Records to process below:

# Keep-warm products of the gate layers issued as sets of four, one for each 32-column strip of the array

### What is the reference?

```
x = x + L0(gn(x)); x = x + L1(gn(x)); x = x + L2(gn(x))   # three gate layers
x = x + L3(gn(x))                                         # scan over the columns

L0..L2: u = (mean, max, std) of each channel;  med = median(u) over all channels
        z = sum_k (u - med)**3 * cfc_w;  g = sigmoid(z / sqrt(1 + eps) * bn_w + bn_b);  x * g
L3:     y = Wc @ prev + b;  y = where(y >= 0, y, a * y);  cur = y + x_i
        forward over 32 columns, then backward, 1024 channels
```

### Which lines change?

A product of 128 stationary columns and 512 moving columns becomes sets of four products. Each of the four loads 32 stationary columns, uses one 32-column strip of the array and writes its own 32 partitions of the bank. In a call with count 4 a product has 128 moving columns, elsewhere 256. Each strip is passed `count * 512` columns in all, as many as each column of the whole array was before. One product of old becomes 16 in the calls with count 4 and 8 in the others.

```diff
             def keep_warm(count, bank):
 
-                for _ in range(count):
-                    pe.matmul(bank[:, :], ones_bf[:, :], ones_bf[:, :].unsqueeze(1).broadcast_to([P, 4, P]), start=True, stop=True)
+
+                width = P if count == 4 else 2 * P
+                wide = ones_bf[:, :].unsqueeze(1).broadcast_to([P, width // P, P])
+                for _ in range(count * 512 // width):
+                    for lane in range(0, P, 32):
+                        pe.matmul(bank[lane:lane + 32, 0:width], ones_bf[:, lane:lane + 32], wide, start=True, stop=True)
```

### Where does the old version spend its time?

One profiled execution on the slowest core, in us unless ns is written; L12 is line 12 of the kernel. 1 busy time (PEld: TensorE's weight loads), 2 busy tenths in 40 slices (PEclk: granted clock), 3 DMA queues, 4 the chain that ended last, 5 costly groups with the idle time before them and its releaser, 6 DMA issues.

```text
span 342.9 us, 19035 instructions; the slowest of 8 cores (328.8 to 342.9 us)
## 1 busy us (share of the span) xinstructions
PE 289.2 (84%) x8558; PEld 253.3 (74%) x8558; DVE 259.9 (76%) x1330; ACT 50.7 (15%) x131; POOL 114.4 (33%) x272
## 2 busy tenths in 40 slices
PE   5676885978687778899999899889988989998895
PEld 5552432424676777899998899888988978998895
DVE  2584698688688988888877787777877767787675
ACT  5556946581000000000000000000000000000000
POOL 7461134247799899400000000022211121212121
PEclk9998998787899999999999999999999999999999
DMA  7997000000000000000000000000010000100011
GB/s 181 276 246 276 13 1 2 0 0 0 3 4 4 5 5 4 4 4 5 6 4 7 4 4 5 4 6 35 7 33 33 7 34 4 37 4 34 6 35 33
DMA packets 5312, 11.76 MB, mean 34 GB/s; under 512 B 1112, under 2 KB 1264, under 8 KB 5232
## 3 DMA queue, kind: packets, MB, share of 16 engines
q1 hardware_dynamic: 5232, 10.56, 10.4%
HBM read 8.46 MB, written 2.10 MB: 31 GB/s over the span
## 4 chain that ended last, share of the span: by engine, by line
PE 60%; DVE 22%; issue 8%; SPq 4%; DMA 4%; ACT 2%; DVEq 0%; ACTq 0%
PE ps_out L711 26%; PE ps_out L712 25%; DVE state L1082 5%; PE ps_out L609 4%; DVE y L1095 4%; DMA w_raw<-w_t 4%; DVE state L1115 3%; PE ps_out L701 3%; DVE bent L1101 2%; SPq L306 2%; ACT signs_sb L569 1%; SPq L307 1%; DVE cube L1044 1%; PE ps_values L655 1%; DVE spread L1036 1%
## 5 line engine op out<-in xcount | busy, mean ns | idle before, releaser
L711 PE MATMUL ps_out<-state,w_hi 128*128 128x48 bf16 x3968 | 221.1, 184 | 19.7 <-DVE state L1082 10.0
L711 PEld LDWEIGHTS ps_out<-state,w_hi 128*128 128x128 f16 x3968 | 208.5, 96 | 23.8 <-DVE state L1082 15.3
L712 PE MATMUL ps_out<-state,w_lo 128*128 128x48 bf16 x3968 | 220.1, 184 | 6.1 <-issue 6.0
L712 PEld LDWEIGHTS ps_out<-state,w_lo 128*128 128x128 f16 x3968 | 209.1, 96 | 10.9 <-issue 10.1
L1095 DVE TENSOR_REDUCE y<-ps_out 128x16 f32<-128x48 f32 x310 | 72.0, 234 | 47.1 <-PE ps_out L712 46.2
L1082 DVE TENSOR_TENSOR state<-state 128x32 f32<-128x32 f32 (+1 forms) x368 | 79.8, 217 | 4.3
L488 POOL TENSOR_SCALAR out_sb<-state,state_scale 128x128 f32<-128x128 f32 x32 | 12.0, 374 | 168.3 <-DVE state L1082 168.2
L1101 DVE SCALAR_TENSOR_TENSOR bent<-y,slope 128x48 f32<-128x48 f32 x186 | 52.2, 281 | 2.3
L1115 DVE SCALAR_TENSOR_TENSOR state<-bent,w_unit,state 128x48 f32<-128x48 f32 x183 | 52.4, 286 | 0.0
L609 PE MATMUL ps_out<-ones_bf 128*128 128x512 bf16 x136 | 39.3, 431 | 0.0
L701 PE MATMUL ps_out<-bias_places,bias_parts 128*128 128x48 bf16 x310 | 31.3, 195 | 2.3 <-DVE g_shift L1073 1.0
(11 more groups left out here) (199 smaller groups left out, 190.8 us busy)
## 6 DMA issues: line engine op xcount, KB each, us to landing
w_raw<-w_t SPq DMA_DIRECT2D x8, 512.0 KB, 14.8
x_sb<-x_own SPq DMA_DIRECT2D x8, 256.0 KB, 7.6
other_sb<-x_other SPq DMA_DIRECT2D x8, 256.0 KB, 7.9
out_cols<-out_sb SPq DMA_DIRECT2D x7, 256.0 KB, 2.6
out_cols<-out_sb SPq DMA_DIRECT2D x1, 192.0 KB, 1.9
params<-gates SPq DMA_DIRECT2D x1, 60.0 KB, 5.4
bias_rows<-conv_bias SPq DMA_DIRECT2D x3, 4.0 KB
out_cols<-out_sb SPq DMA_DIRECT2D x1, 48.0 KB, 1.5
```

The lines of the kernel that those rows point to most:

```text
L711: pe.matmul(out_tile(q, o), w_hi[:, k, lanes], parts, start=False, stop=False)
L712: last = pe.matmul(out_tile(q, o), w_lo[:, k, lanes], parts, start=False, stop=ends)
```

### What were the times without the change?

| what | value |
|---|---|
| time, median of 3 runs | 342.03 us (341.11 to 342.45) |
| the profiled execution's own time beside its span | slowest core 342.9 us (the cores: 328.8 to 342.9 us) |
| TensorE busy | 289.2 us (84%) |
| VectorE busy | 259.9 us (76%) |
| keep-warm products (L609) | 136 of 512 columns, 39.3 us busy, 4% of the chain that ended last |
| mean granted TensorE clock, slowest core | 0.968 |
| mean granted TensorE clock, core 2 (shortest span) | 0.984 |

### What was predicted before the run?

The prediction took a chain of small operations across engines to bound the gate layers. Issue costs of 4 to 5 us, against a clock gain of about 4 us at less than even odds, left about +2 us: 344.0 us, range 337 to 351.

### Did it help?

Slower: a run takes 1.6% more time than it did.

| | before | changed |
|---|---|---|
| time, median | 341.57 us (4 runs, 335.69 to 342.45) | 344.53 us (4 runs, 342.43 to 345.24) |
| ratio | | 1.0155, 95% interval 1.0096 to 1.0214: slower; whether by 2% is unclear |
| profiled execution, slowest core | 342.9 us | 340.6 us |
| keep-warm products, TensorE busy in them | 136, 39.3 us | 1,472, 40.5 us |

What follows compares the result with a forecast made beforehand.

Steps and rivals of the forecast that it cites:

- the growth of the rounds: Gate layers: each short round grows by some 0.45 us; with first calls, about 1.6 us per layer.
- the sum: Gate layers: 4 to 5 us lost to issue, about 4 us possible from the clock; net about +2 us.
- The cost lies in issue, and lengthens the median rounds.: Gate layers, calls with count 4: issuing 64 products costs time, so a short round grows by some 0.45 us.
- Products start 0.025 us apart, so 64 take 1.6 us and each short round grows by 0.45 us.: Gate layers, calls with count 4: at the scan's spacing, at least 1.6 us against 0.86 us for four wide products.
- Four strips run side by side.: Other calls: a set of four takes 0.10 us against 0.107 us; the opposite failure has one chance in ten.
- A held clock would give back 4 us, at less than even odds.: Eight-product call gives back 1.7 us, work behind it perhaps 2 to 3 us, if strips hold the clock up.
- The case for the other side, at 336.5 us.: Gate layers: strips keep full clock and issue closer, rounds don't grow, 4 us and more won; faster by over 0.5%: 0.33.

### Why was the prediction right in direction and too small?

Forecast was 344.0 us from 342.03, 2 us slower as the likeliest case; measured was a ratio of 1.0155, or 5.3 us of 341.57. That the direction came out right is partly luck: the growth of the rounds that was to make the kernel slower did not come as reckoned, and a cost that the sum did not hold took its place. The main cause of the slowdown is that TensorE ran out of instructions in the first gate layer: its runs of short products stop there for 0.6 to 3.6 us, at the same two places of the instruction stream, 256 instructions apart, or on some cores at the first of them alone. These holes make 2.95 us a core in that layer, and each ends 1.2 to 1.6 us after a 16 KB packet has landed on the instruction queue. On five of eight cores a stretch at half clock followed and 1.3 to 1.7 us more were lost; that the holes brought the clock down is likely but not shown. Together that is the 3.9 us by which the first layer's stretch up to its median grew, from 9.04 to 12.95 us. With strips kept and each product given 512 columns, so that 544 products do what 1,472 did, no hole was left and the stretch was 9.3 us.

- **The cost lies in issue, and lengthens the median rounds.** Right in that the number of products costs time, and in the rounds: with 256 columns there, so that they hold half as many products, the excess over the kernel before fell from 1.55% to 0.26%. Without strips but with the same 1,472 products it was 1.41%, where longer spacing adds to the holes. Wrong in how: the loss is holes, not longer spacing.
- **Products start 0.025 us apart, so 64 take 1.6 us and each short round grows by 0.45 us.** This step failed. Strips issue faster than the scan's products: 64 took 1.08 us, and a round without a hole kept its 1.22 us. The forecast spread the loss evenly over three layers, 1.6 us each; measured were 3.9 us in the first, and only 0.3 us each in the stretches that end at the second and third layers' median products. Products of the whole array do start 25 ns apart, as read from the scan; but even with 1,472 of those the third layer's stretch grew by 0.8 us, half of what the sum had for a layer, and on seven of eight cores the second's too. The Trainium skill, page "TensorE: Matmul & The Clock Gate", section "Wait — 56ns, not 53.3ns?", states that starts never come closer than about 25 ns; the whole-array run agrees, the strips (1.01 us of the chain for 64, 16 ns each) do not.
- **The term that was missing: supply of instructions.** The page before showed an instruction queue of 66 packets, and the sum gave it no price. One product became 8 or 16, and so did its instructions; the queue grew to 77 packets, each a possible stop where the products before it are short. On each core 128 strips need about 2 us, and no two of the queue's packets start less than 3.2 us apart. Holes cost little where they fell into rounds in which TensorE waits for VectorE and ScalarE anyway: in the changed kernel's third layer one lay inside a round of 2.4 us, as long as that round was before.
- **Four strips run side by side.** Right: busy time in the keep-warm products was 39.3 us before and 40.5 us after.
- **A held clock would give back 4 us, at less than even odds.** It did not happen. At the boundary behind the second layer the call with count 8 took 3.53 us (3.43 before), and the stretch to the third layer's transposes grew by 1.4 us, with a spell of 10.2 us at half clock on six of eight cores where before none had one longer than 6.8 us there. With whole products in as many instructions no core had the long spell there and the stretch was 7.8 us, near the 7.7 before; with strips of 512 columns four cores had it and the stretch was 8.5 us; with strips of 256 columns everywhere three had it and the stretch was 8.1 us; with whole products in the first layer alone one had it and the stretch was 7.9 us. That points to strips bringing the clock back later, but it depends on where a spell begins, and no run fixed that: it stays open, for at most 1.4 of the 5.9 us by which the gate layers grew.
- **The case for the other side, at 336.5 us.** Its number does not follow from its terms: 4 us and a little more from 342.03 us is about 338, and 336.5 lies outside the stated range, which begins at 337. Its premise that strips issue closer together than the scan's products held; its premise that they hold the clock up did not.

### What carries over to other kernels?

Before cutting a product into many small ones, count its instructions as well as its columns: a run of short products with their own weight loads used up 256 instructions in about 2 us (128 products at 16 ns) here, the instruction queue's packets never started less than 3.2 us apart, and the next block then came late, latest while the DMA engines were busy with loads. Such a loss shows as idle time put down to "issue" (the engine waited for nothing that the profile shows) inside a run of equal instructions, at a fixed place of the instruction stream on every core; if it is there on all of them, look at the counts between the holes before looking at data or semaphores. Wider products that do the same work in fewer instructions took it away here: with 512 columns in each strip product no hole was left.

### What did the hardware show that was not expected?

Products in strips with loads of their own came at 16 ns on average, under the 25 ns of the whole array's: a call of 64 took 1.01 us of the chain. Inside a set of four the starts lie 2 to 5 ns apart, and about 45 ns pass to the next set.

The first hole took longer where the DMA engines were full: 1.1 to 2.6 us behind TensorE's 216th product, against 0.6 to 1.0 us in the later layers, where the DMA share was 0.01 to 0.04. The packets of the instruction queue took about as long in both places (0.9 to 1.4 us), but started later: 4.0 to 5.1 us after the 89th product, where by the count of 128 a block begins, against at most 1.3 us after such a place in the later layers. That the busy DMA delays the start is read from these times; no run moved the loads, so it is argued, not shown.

End of Records to process.

• **Problem to solve**
Return every line above where "growth" appears.

• **Task solution**
- the growth of the rounds: Gate layers: each short round grows by some 0.45 us; with first calls, about 1.6 us per layer.
Forecast was 344.0 us from 342.03, 2 us slower as the likeliest case; measured was a ratio of 1.0155, or 5.3 us of 341.57. That the direction came out right is partly luck: the growth of the rounds that was to make the kernel slower did not come as reckoned, and a cost that the sum did not hold took its place. The main cause of the slowdown is that TensorE ran out of instructions in the first gate layer: its runs of short products stop there for 0.6 to 3.6 us, at the same two places of the instruction stream, 256 instructions apart, or on some cores at the first of them alone. These holes make 2.95 us a core in that layer, and each ends 1.2 to 1.6 us after a 16 KB packet has landed on the instruction queue. On five of eight cores a stretch at half clock followed and 1.3 to 1.7 us more were lost; that the holes brought the clock down is likely but not shown. Together that is the 3.9 us by which the first layer's stretch up to its median grew, from 9.04 to 12.95 us. With strips kept and each product given 512 columns, so that 544 products do what 1,472 did, no hole was left and the stretch was 9.3 us.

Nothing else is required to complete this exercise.